In the example above, we have a class named TestClass with two methods: StaticString (line 71) and InstanceString (line 77). Both of them are non-virtual and return a hard-coded string. Our goal is to hijack these methods so when calling StaticString the .NET platform executes the StaticStringHijacked method (line 56). Similarly, when calling InstanceString, we want to get InstanceStringHijacked (line 62) called.

The Main method proceeds in the following manner: it first calls the StaticString method and prints its output, then it hijacks it with StaticStringHijacked, and then it calls StaticString again to see if it was successfully overridden. After that, it does the same for the InstanceString method. The whole magic happens in the method HijackMethod (line 38).

HijackMethod accepts four parameters. The first two define the source method to be overridden (method X, or StaticString in our example). The last two parameters define the target method (method Y, or StaticStringHijacked in our case). To specify a method we need the Type instance holding the method and the method name. Since this is an example only, we don’t handle situations when there are multiple methods of the same name with different sets of arguments, but the code above can be easily extended to that end.

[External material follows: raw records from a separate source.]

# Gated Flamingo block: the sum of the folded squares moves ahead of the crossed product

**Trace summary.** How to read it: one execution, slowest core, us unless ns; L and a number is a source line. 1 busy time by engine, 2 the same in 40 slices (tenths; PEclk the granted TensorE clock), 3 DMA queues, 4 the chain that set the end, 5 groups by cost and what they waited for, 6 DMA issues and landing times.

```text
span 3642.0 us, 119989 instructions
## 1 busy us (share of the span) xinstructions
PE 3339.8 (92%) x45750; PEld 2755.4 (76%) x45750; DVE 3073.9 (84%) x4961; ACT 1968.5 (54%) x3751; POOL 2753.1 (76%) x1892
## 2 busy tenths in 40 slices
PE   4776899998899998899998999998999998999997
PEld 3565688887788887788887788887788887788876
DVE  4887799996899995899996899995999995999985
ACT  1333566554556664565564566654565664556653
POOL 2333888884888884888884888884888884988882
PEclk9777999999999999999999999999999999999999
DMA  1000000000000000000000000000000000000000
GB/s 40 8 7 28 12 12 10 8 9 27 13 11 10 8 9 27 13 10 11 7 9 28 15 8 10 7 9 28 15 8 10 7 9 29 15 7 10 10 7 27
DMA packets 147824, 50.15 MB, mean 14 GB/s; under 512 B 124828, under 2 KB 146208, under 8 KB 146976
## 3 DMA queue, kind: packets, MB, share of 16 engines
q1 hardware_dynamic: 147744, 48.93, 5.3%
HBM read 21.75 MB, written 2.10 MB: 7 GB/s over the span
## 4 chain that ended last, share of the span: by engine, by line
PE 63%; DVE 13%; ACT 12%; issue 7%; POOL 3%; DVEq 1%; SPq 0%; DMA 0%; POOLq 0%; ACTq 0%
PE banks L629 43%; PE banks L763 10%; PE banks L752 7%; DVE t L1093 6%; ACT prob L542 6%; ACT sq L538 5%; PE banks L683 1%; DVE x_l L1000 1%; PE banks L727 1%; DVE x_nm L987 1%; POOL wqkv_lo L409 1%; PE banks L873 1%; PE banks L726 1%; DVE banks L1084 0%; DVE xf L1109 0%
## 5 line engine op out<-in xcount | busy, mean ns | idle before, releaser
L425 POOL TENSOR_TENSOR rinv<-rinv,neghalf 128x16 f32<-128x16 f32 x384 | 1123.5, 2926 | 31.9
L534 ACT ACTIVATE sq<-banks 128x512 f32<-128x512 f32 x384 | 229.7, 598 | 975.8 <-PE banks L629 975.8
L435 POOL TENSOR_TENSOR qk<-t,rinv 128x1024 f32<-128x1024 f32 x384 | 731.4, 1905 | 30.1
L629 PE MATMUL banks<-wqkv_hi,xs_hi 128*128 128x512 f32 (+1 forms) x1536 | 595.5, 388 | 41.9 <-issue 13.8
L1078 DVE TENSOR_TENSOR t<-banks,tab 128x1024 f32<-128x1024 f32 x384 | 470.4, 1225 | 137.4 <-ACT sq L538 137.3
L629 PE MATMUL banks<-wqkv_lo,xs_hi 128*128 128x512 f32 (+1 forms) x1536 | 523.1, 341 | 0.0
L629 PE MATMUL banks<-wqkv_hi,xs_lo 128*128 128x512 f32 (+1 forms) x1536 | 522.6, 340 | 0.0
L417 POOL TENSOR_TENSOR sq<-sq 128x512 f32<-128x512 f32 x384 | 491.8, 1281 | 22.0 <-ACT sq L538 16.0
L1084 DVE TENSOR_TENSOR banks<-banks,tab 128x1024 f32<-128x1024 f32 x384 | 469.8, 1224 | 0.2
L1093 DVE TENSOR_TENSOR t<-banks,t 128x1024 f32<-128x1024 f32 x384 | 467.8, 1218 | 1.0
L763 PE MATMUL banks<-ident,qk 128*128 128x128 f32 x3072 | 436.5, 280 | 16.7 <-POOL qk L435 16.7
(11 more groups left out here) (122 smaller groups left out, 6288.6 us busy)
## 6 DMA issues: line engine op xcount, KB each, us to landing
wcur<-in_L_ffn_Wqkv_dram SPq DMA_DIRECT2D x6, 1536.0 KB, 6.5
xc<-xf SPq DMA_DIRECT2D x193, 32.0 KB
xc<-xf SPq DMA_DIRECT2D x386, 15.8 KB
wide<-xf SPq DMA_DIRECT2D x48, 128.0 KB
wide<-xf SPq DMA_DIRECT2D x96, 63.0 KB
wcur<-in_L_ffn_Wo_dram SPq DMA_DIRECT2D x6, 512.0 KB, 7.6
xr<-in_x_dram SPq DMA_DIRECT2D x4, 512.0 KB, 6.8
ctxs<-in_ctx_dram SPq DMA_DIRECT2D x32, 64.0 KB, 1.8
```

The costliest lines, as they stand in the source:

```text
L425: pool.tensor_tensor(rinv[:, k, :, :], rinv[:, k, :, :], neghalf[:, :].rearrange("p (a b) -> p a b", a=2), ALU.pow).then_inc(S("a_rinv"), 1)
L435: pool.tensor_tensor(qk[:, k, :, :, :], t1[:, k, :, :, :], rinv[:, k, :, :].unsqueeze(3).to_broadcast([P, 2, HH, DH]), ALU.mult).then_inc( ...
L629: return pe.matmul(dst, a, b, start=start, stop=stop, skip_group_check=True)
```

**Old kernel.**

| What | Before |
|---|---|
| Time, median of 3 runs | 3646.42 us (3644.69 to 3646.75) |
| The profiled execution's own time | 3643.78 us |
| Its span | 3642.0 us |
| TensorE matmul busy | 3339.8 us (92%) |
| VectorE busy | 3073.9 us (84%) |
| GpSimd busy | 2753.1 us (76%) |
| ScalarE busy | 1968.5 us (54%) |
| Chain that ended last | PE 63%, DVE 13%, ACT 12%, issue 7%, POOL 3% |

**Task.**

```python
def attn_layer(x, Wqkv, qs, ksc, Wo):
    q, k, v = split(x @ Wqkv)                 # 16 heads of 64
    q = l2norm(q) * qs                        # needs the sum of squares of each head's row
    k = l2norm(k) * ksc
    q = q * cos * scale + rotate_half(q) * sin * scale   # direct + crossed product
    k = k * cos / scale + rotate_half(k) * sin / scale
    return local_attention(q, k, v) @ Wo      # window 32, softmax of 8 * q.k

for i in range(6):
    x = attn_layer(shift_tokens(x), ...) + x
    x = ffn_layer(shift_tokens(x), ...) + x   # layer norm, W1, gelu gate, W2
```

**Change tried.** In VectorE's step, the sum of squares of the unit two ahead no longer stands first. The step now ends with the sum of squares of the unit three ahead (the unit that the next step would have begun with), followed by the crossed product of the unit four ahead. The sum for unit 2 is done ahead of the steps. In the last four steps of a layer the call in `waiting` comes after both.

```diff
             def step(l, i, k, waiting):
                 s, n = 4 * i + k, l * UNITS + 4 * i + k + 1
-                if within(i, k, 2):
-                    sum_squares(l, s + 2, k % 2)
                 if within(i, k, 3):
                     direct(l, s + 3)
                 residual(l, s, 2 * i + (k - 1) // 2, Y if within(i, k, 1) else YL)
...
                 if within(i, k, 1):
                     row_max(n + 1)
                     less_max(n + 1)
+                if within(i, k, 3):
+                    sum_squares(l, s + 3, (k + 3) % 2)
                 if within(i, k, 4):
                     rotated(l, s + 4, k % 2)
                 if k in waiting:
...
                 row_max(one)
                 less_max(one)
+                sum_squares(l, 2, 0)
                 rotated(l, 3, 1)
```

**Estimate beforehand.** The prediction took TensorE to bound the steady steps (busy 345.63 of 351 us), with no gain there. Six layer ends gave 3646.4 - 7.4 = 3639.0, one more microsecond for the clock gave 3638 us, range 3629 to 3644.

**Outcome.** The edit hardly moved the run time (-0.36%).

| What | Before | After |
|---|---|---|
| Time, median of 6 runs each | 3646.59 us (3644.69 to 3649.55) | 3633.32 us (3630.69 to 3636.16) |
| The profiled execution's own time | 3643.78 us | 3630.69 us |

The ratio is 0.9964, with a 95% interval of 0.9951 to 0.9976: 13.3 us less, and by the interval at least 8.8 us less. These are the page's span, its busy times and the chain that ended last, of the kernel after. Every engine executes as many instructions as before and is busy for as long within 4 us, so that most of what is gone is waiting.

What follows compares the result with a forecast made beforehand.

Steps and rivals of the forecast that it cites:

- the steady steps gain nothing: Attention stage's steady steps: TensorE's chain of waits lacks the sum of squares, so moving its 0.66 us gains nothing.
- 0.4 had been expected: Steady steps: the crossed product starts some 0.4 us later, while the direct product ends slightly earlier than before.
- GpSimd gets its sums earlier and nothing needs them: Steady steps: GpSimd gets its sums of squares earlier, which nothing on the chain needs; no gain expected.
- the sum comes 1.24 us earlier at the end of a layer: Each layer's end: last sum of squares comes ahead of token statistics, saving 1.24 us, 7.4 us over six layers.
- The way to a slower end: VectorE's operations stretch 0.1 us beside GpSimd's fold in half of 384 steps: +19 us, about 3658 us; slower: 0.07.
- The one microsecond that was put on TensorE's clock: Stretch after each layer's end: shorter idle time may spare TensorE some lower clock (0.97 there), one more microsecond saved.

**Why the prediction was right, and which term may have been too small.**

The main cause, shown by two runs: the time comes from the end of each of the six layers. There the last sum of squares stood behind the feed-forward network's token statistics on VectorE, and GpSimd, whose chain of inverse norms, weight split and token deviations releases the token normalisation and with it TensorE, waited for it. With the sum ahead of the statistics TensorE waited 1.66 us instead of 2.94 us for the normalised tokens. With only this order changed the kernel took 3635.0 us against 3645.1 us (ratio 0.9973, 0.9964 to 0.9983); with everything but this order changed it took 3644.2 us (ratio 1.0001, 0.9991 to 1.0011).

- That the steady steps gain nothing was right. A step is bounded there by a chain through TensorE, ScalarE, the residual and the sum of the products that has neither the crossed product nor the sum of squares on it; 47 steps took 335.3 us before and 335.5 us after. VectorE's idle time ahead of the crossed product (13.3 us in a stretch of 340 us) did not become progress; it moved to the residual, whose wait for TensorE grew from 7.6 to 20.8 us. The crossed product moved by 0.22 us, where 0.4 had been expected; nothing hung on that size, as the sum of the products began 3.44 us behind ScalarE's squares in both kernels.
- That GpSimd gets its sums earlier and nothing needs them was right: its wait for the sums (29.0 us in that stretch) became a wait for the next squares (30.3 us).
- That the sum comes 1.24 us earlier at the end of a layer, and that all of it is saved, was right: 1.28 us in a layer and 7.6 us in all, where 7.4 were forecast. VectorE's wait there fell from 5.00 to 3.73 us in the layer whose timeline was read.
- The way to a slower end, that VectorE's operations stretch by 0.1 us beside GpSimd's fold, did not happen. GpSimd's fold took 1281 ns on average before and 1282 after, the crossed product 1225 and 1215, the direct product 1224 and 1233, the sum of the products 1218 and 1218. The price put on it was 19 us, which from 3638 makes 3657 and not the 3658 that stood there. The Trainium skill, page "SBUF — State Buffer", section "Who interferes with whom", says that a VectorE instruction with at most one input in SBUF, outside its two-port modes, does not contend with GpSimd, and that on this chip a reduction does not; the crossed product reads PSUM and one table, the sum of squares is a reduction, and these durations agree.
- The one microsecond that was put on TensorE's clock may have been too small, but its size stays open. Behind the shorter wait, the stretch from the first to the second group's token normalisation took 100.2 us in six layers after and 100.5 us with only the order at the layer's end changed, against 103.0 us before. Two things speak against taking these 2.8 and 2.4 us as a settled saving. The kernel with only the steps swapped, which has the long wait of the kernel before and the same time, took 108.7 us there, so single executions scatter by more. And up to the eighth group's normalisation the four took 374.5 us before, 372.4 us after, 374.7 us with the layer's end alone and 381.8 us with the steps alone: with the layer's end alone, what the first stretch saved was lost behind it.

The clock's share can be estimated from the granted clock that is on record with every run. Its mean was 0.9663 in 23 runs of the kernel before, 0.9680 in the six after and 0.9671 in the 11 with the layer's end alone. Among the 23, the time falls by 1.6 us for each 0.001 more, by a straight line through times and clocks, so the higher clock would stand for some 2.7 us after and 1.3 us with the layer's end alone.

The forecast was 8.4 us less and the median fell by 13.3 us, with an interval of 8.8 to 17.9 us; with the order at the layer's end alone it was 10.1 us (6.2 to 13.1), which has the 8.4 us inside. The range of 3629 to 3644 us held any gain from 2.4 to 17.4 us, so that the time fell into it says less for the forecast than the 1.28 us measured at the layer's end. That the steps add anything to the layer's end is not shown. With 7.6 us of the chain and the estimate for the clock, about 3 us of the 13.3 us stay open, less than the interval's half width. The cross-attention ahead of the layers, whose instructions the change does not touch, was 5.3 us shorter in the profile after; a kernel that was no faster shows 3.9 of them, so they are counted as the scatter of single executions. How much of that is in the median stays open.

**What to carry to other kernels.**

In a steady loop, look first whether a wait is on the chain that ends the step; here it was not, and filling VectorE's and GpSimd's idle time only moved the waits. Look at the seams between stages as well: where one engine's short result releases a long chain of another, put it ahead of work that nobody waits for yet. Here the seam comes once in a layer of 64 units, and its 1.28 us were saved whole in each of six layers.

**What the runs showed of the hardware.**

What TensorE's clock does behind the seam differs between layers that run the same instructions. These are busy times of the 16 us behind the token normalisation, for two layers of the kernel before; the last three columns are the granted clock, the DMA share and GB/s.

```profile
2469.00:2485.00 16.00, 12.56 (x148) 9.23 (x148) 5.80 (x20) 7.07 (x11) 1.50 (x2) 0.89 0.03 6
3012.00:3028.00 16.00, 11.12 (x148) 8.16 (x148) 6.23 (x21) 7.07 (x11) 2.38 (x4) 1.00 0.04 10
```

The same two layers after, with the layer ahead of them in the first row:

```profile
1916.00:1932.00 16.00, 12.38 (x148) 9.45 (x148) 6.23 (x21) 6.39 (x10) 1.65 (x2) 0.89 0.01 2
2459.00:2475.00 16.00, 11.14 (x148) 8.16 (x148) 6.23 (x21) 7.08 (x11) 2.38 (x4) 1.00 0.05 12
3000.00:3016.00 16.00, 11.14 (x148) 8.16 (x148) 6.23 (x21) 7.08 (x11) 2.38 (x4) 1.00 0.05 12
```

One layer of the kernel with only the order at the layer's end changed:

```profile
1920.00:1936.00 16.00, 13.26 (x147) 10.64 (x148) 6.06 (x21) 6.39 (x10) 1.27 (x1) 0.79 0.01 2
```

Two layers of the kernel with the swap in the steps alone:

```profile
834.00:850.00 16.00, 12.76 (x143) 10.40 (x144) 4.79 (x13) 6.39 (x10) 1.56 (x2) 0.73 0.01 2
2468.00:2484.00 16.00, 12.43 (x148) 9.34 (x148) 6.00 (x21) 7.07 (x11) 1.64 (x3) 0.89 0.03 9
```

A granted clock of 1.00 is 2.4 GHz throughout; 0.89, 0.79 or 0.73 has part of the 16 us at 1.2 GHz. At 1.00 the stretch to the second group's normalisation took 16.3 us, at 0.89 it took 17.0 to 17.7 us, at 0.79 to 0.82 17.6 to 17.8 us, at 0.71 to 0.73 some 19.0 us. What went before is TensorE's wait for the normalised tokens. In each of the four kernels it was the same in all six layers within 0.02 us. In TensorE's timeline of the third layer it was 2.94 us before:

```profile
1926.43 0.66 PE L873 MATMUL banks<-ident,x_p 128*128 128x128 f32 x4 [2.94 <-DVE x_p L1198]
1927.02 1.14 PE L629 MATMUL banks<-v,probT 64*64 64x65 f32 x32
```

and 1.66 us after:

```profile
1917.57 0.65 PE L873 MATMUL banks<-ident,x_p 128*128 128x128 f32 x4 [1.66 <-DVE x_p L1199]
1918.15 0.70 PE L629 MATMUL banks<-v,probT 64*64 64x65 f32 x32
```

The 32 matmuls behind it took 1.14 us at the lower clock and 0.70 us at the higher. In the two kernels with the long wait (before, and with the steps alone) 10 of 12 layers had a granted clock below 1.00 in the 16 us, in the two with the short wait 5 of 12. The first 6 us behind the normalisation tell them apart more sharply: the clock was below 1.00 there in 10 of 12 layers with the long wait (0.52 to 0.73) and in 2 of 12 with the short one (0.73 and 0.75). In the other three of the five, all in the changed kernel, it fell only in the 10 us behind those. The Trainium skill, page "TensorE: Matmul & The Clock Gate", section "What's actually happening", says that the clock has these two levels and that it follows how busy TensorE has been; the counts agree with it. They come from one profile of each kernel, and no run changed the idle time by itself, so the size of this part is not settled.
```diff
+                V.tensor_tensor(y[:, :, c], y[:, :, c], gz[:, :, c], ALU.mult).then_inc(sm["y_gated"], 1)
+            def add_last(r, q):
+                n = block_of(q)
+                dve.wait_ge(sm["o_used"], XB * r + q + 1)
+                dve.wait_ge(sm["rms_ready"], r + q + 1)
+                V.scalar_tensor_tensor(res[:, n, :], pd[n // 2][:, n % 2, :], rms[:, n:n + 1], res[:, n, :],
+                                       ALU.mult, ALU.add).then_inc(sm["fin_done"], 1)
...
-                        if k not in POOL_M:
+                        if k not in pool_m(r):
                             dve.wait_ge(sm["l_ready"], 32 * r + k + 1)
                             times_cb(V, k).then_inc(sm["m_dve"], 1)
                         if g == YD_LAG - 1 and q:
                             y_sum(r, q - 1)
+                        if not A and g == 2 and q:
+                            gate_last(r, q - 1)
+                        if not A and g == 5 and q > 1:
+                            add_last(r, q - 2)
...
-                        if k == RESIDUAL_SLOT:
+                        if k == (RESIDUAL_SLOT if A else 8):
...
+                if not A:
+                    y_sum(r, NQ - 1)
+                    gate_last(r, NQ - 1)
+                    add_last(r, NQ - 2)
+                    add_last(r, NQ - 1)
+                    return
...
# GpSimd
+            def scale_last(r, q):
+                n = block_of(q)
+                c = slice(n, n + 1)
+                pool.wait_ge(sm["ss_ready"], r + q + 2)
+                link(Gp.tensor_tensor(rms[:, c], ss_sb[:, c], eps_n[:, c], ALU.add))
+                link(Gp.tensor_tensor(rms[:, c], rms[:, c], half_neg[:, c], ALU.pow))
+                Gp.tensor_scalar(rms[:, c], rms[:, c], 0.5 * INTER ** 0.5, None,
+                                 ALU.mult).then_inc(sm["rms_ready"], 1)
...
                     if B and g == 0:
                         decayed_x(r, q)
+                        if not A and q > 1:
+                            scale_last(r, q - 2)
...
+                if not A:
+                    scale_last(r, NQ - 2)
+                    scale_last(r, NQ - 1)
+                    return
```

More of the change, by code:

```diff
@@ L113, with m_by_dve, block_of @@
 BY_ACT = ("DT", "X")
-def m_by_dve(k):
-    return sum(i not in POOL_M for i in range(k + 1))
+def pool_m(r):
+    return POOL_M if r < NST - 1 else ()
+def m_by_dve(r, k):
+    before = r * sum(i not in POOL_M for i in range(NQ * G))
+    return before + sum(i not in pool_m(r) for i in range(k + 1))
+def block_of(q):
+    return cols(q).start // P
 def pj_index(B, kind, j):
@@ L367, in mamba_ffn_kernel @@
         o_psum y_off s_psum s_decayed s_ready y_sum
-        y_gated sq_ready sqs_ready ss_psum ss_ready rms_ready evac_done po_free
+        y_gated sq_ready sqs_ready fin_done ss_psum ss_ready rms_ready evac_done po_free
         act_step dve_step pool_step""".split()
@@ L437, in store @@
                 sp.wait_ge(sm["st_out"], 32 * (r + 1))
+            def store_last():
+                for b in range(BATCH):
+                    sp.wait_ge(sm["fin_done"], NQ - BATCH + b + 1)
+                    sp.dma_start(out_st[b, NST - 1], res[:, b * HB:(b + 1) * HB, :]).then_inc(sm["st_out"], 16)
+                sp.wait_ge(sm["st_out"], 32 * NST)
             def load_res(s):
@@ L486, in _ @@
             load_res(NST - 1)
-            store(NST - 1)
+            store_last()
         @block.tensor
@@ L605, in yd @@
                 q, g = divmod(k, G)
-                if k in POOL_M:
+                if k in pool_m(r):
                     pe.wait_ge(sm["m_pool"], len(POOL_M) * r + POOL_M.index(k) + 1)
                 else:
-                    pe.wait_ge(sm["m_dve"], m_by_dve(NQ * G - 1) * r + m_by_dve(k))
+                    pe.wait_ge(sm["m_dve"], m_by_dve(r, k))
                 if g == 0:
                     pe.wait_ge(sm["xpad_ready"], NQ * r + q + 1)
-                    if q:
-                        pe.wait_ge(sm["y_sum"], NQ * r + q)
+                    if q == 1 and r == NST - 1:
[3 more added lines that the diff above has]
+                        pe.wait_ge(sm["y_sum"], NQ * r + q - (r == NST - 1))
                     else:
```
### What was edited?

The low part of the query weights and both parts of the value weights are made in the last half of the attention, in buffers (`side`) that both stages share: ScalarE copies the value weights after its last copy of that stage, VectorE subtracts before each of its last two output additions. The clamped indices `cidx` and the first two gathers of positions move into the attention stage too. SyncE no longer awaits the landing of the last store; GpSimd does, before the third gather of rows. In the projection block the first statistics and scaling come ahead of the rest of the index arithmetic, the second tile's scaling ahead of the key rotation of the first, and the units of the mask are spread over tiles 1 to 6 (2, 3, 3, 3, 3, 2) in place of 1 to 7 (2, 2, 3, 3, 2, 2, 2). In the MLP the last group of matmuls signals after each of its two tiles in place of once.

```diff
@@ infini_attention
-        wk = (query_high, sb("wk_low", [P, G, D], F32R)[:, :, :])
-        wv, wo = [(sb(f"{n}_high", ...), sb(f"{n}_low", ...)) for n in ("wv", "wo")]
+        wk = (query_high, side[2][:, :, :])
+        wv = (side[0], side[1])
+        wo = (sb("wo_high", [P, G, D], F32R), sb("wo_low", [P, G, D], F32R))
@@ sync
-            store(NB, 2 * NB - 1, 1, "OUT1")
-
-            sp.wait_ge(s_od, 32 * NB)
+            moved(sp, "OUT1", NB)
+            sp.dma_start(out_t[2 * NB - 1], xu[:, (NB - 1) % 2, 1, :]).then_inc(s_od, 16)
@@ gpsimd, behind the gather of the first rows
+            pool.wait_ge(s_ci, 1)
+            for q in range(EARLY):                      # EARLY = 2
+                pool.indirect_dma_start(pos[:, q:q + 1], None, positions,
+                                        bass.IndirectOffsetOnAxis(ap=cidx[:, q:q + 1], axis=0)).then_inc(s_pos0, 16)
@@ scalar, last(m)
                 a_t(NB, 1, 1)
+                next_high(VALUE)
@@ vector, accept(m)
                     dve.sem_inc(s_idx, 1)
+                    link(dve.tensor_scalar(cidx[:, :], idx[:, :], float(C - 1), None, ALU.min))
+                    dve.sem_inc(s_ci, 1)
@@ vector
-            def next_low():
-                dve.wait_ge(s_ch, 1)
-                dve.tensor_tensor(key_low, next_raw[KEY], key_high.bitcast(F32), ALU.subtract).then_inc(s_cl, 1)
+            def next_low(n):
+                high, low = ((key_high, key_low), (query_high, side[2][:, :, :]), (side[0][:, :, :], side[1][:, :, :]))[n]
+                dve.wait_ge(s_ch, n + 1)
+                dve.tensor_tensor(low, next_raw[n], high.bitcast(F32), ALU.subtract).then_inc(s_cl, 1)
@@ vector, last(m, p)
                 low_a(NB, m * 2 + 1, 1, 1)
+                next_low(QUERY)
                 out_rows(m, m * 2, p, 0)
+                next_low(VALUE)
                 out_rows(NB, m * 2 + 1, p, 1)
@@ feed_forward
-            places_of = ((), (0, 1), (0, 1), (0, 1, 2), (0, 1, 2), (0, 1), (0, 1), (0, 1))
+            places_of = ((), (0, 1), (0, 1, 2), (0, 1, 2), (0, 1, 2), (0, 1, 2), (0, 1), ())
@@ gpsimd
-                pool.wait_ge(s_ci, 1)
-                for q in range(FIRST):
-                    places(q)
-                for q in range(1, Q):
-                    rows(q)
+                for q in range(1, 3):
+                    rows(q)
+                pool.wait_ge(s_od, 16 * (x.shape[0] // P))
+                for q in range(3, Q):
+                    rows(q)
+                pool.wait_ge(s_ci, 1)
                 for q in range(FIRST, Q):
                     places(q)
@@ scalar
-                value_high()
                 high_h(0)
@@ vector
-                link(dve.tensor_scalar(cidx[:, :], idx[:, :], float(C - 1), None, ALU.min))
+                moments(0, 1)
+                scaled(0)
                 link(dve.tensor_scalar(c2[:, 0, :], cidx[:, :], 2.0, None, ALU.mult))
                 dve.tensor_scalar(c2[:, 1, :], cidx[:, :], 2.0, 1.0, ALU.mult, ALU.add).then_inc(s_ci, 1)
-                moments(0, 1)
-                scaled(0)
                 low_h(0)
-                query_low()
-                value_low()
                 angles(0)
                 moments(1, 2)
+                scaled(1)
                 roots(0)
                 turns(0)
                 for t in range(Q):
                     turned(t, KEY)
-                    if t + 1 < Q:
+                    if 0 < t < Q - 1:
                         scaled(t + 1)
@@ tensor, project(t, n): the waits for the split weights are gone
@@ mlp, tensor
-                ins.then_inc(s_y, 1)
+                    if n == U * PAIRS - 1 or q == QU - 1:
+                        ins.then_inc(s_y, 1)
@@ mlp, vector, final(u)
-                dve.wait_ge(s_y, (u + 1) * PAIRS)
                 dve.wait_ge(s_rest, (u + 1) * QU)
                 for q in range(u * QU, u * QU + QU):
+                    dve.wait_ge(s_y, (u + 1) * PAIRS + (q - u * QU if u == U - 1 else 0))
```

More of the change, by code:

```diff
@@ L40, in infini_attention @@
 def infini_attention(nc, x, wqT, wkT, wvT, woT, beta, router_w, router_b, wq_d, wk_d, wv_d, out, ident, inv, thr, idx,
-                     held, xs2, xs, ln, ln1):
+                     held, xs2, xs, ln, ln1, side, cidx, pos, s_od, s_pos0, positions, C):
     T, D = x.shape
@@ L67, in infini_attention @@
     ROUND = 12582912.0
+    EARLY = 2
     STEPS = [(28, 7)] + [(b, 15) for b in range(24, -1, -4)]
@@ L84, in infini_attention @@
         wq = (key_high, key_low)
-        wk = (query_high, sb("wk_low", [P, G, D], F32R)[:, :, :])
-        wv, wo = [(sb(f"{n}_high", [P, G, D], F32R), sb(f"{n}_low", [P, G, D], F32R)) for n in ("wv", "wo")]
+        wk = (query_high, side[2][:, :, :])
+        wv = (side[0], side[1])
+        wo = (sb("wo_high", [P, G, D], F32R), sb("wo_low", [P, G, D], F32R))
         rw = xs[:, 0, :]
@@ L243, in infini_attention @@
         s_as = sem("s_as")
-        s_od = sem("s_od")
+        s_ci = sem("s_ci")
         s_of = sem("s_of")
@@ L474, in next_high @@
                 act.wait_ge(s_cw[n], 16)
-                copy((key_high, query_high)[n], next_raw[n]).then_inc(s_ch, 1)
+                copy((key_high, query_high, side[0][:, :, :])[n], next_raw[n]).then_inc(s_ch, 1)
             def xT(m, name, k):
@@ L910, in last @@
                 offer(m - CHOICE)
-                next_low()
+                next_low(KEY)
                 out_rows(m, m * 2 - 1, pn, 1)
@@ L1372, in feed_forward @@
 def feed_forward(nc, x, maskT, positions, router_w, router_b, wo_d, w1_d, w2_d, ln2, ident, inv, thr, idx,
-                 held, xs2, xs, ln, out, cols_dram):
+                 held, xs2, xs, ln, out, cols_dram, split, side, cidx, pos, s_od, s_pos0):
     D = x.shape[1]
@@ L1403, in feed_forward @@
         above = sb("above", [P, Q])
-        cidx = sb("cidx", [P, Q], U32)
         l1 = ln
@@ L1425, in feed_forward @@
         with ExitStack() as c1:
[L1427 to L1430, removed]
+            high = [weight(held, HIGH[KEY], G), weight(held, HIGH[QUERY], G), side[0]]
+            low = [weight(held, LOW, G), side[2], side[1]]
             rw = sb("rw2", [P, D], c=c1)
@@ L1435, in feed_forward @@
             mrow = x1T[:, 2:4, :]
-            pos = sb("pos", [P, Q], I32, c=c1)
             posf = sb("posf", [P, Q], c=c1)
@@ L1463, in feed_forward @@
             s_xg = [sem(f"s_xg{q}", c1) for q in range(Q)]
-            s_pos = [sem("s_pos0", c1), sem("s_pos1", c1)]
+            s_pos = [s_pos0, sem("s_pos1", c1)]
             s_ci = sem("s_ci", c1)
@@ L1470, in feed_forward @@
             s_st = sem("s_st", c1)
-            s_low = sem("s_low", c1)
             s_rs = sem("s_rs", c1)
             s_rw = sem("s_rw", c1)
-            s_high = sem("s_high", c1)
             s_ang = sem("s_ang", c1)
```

We start by taking method descriptors of the methods (lines 41-42) by calling the regular GetMethod function from the reflection mechanism:

// Get methods using reflection
var source = sourceType.GetMethod(sourceMethod);
var target = targetType.GetMethod(targetMethod);

Since the methods may not be JIT-compiled yet, we trigger the compilation manually by calling RuntimeHelpers.PrepareMethod (lines 45-46):

// Prepare methods to get machine code (not needed in this example, though)
RuntimeHelpers.PrepareMethod(source.MethodHandle);
RuntimeHelpers.PrepareMethod(target.MethodHandle);

With that, we get actual pointers that we can modify. The first one is the address of the internal method descriptor of the source method. It’s a structure that holds the address of the machine code backing the method. The address is stored in two pointers from the beginning of the structure (8 bytes from the beginning in a 32-bit application or 16 bytes from the beginning in a 64-bit application). This depends on the .NET version as the internal representation may be changed at any time, but it is consistent from .NET Framework 1 until .NET 5. We get the address of the structure in line 48

var sourceMethodDescriptorAddress = source.MethodHandle.Value;

Next, we get the address of the machine code of the target method. The .NET platform provides a method named GetFunctionPointer that does exactly that, but we could as well extract this value manually by getting the internal descriptor address and then reading the pointer, which is 8 or 16 bytes from the beginning depending on the CPU architecture in use (line 49):

var targetMethodMachineCodeAddress = target.MethodHandle.GetFunctionPointer();

To override the method, we take the pointer and modify it directly in the internal descriptor structure (line 52):

Marshal.WriteIntPtr(sourceMethodDescriptorAddress, 2 * IntPtr.Size, targetMethodMachineCodeAddress);

After this modification, we effectively changed the pointer of the StaticString method, so now it points to the machine code of StatingStringHijacked. When we call the method, it will effectively execute the latter’s machine code, as we can see in the application output:

Calling StaticString method before hacking:     Static string
Calling StaticString method after hacking:      Static string hijacked

So the behavior of our program is structured as follows:

Before the method hijacking:

  • Start calling StaticString method
  • Get the address of the machine code, which points to the actual code of the StaticString method
  • Execute the StaticString code

After the method hijacking:

  • Start calling StaticString method
  • Get the address of the machine code, which points to the code of the StaticStringHijacked method
  • Execute the StaticStringHijacked code

The same structure applies to the InstanceString method which we hijack afterwards. This hijacking method works in .NET 5.0.102 in Windows 10 x64 and in .NET 5.0.401 in WSL2 Ubuntu 20.04. It works for both Debug and Release configurations, for both x86 and x64.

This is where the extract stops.